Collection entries
== Segment start ==
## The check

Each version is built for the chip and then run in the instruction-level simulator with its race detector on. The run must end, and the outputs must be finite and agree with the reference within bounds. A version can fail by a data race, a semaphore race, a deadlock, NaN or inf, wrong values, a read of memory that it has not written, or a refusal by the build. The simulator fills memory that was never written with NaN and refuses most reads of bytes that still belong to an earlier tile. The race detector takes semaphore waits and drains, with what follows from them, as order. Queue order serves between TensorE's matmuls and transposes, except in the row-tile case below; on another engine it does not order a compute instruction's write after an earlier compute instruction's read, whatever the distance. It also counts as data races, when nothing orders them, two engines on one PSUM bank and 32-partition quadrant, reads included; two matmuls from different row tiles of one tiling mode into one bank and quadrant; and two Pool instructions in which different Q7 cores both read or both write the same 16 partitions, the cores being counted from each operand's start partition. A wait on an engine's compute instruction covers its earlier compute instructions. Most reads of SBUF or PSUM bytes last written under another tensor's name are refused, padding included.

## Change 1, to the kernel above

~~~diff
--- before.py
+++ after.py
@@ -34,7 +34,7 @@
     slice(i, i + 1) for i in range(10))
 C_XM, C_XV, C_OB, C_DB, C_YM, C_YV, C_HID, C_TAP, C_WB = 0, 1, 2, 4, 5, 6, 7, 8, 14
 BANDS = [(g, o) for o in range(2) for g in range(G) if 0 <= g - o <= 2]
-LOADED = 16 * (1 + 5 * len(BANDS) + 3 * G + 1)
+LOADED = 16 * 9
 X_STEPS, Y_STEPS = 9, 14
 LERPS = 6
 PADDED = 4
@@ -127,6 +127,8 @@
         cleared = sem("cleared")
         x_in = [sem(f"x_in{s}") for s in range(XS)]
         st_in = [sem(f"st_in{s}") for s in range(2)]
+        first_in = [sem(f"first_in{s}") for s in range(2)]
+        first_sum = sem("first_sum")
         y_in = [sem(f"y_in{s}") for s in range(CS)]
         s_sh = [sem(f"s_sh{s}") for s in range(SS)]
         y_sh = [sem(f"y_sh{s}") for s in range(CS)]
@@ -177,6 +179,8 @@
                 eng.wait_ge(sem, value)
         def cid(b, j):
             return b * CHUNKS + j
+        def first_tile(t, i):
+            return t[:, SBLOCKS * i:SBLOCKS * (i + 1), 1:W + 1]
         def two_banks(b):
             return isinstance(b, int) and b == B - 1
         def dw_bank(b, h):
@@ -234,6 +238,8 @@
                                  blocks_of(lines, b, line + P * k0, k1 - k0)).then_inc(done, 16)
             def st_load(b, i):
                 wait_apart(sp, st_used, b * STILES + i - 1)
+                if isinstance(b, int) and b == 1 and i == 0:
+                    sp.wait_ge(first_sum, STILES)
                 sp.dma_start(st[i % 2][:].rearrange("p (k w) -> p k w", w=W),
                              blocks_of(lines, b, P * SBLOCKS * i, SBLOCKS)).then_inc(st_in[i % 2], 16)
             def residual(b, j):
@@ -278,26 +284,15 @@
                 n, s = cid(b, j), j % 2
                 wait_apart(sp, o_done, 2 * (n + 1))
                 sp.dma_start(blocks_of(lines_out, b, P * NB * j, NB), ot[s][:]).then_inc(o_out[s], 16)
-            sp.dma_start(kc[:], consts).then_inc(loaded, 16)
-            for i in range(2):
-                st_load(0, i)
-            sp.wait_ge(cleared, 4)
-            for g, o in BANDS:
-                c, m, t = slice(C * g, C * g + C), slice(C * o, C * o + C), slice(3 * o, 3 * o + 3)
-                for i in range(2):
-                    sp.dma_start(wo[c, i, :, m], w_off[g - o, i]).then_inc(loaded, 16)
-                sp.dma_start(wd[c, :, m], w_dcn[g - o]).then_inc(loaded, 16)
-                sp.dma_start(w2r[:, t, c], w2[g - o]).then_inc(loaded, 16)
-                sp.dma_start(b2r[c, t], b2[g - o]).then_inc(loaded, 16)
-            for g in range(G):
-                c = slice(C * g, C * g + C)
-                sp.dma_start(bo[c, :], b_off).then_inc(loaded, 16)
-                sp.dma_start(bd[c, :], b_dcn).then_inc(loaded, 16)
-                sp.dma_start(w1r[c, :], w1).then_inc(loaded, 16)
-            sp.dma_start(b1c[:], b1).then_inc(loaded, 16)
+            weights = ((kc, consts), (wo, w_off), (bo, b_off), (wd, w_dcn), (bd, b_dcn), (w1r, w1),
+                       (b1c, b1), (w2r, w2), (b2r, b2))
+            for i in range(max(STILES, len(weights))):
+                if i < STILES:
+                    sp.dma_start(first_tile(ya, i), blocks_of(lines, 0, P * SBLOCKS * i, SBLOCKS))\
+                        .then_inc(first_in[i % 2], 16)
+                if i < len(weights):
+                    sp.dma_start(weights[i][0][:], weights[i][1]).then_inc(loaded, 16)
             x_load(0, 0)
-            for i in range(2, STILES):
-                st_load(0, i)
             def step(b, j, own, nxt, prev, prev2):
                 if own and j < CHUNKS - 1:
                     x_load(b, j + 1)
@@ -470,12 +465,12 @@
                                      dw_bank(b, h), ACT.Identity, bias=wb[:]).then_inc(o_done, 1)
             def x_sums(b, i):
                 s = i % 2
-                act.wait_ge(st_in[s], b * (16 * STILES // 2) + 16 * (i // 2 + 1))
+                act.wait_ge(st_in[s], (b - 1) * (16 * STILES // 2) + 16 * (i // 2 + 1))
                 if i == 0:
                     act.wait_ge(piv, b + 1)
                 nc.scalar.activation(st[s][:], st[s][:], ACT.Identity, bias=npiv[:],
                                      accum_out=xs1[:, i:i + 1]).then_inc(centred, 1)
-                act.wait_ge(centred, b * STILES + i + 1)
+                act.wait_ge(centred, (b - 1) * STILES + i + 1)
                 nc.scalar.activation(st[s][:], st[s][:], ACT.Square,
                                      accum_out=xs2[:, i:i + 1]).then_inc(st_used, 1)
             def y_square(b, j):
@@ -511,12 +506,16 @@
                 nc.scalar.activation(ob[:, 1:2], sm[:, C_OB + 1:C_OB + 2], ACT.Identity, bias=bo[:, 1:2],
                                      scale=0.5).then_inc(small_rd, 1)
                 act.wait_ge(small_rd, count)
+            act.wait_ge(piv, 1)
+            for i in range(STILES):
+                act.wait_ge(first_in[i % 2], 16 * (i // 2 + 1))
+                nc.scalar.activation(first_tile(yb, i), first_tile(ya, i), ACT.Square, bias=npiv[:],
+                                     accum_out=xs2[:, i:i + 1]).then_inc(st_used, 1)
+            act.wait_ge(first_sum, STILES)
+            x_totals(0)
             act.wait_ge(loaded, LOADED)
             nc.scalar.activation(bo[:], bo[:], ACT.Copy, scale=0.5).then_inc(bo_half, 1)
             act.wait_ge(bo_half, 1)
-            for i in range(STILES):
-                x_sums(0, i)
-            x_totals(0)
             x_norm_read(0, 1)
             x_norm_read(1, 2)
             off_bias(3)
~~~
== Segment end ==
### Task goal:
Your task is to repeat each of the records above exactly.

### Task result:
## The check

Each version is built for the chip and then run in the instruction-level simulator with its race detector on. The run must end, and the outputs must be finite and agree with the reference within bounds. A version can fail by a data race, a semaphore race, a deadlock, NaN or inf, wrong values, a read of memory that it has not written, or a refusal by the build. The simulator fills memory that was never written with NaN and refuses most reads of bytes that still belong to an earlier tile. The race detector takes semaphore waits and drains, with what follows from them, as order. Queue order serves between TensorE's matmuls and transposes, except in the row-tile case below; on another engine it does not order a compute instruction's write after an earlier compute instruction's read, whatever the distance. It also counts as data races, when nothing orders them, two engines on one PSUM bank and 32-partition quadrant, reads included; two matmuls from different row tiles of one tiling mode into one bank and quadrant; and two Pool instructions in which different Q7 cores both read or both write the same 16 partitions, the cores being counted from each operand's start partition. A wait on an engine's compute instruction covers its earlier compute instructions. Most reads of SBUF or PSUM bytes last written under another tensor's name are refused, padding included.

## Change 1, to the kernel above

~~~diff
--- before.py
+++ after.py
@@ -34,7 +34,7 @@
     slice(i, i + 1) for i in range(10))
 C_XM, C_XV, C_OB, C_DB, C_YM, C_YV, C_HID, C_TAP, C_WB = 0, 1, 2, 4, 5, 6, 7, 8, 14
 BANDS = [(g, o) for o in range(2) for g in range(G) if 0 <= g - o <= 2]
-LOADED = 16 * (1 + 5 * len(BANDS) + 3 * G + 1)
+LOADED = 16 * 9
 X_STEPS, Y_STEPS = 9, 14
 LERPS = 6
 PADDED = 4
@@ -127,6 +127,8 @@
         cleared = sem("cleared")
         x_in = [sem(f"x_in{s}") for s in range(XS)]
         st_in = [sem(f"st_in{s}") for s in range(2)]
+        first_in = [sem(f"first_in{s}") for s in range(2)]
+        first_sum = sem("first_sum")
         y_in = [sem(f"y_in{s}") for s in range(CS)]
         s_sh = [sem(f"s_sh{s}") for s in range(SS)]
         y_sh = [sem(f"y_sh{s}") for s in range(CS)]
@@ -177,6 +179,8 @@
                 eng.wait_ge(sem, value)
         def cid(b, j):
             return b * CHUNKS + j
+        def first_tile(t, i):
+            return t[:, SBLOCKS * i:SBLOCKS * (i + 1), 1:W + 1]
         def two_banks(b):
             return isinstance(b, int) and b == B - 1
         def dw_bank(b, h):
@@ -234,6 +238,8 @@
                                  blocks_of(lines, b, line + P * k0, k1 - k0)).then_inc(done, 16)
             def st_load(b, i):
                 wait_apart(sp, st_used, b * STILES + i - 1)
+                if isinstance(b, int) and b == 1 and i == 0:
+                    sp.wait_ge(first_sum, STILES)
                 sp.dma_start(st[i % 2][:].rearrange("p (k w) -> p k w", w=W),
                              blocks_of(lines, b, P * SBLOCKS * i, SBLOCKS)).then_inc(st_in[i % 2], 16)
             def residual(b, j):
@@ -278,26 +284,15 @@
                 n, s = cid(b, j), j % 2
                 wait_apart(sp, o_done, 2 * (n + 1))
                 sp.dma_start(blocks_of(lines_out, b, P * NB * j, NB), ot[s][:]).then_inc(o_out[s], 16)
-            sp.dma_start(kc[:], consts).then_inc(loaded, 16)
-            for i in range(2):
-                st_load(0, i)
-            sp.wait_ge(cleared, 4)
-            for g, o in BANDS:
-                c, m, t = slice(C * g, C * g + C), slice(C * o, C * o + C), slice(3 * o, 3 * o + 3)
-                for i in range(2):
-                    sp.dma_start(wo[c, i, :, m], w_off[g - o, i]).then_inc(loaded, 16)
-                sp.dma_start(wd[c, :, m], w_dcn[g - o]).then_inc(loaded, 16)
-                sp.dma_start(w2r[:, t, c], w2[g - o]).then_inc(loaded, 16)
-                sp.dma_start(b2r[c, t], b2[g - o]).then_inc(loaded, 16)
-            for g in range(G):
-                c = slice(C * g, C * g + C)
-                sp.dma_start(bo[c, :], b_off).then_inc(loaded, 16)
-                sp.dma_start(bd[c, :], b_dcn).then_inc(loaded, 16)
-                sp.dma_start(w1r[c, :], w1).then_inc(loaded, 16)
-            sp.dma_start(b1c[:], b1).then_inc(loaded, 16)
+            weights = ((kc, consts), (wo, w_off), (bo, b_off), (wd, w_dcn), (bd, b_dcn), (w1r, w1),
+                       (b1c, b1), (w2r, w2), (b2r, b2))
+            for i in range(max(STILES, len(weights))):
+                if i < STILES:
+                    sp.dma_start(first_tile(ya, i), blocks_of(lines, 0, P * SBLOCKS * i, SBLOCKS))\
+                        .then_inc(first_in[i % 2], 16)
+                if i < len(weights):
+                    sp.dma_start(weights[i][0][:], weights[i][1]).then_inc(loaded, 16)
             x_load(0, 0)
-            for i in range(2, STILES):
-                st_load(0, i)
             def step(b, j, own, nxt, prev, prev2):
                 if own and j < CHUNKS - 1:
                     x_load(b, j + 1)
@@ -470,12 +465,12 @@
                                      dw_bank(b, h), ACT.Identity, bias=wb[:]).then_inc(o_done, 1)
             def x_sums(b, i):
                 s = i % 2
-                act.wait_ge(st_in[s], b * (16 * STILES // 2) + 16 * (i // 2 + 1))
+                act.wait_ge(st_in[s], (b - 1) * (16 * STILES // 2) + 16 * (i // 2 + 1))
                 if i == 0:
                     act.wait_ge(piv, b + 1)
                 nc.scalar.activation(st[s][:], st[s][:], ACT.Identity, bias=npiv[:],
                                      accum_out=xs1[:, i:i + 1]).then_inc(centred, 1)
-                act.wait_ge(centred, b * STILES + i + 1)
+                act.wait_ge(centred, (b - 1) * STILES + i + 1)
                 nc.scalar.activation(st[s][:], st[s][:], ACT.Square,
                                      accum_out=xs2[:, i:i + 1]).then_inc(st_used, 1)
             def y_square(b, j):
@@ -511,12 +506,16 @@
                 nc.scalar.activation(ob[:, 1:2], sm[:, C_OB + 1:C_OB + 2], ACT.Identity, bias=bo[:, 1:2],
                                      scale=0.5).then_inc(small_rd, 1)
                 act.wait_ge(small_rd, count)
+            act.wait_ge(piv, 1)
+            for i in range(STILES):
+                act.wait_ge(first_in[i % 2], 16 * (i // 2 + 1))
+                nc.scalar.activation(first_tile(yb, i), first_tile(ya, i), ACT.Square, bias=npiv[:],
+                                     accum_out=xs2[:, i:i + 1]).then_inc(st_used, 1)
+            act.wait_ge(first_sum, STILES)
+            x_totals(0)
             act.wait_ge(loaded, LOADED)
             nc.scalar.activation(bo[:], bo[:], ACT.Copy, scale=0.5).then_inc(bo_half, 1)
             act.wait_ge(bo_half, 1)
-            for i in range(STILES):
-                x_sums(0, i)
-            x_totals(0)
             x_norm_read(0, 1)
             x_norm_read(1, 2)
             off_bias(3)
~~~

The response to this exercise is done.